What is expected
Each record below needs to be copied out exactly as it stands.

Exercise materials
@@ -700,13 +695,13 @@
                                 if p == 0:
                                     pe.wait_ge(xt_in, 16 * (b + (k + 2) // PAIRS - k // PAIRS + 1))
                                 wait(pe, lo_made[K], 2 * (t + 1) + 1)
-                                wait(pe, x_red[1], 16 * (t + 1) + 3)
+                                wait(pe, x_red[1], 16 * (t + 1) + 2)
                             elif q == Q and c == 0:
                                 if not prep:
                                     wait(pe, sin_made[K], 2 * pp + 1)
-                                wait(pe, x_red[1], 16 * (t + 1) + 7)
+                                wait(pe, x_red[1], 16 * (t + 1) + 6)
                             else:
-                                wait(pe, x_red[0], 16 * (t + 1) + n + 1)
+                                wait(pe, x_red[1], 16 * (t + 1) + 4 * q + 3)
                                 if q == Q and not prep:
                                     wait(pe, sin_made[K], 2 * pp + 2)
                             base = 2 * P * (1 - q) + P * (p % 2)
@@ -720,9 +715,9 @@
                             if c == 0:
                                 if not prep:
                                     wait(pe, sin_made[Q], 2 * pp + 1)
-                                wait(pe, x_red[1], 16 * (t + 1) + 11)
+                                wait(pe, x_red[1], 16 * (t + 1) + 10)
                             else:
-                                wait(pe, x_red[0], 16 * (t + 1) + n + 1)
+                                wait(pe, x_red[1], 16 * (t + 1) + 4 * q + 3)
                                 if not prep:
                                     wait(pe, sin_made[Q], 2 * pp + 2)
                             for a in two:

Result below
@@ -700,13 +695,13 @@
                                 if p == 0:
                                     pe.wait_ge(xt_in, 16 * (b + (k + 2) // PAIRS - k // PAIRS + 1))
                                 wait(pe, lo_made[K], 2 * (t + 1) + 1)
-                                wait(pe, x_red[1], 16 * (t + 1) + 3)
+                                wait(pe, x_red[1], 16 * (t + 1) + 2)
                             elif q == Q and c == 0:
                                 if not prep:
                                     wait(pe, sin_made[K], 2 * pp + 1)
-                                wait(pe, x_red[1], 16 * (t + 1) + 7)
+                                wait(pe, x_red[1], 16 * (t + 1) + 6)
                             else:
-                                wait(pe, x_red[0], 16 * (t + 1) + n + 1)
+                                wait(pe, x_red[1], 16 * (t + 1) + 4 * q + 3)
                                 if q == Q and not prep:
                                     wait(pe, sin_made[K], 2 * pp + 2)
                             base = 2 * P * (1 - q) + P * (p % 2)
@@ -720,9 +715,9 @@
                             if c == 0:
                                 if not prep:
                                     wait(pe, sin_made[Q], 2 * pp + 1)
-                                wait(pe, x_red[1], 16 * (t + 1) + 11)
+                                wait(pe, x_red[1], 16 * (t + 1) + 10)
                             else:
-                                wait(pe, x_red[0], 16 * (t + 1) + n + 1)
+                                wait(pe, x_red[1], 16 * (t + 1) + 4 * q + 3)
                                 if not prep:
                                     wait(pe, sin_made[Q], 2 * pp + 2)
                             for a in two:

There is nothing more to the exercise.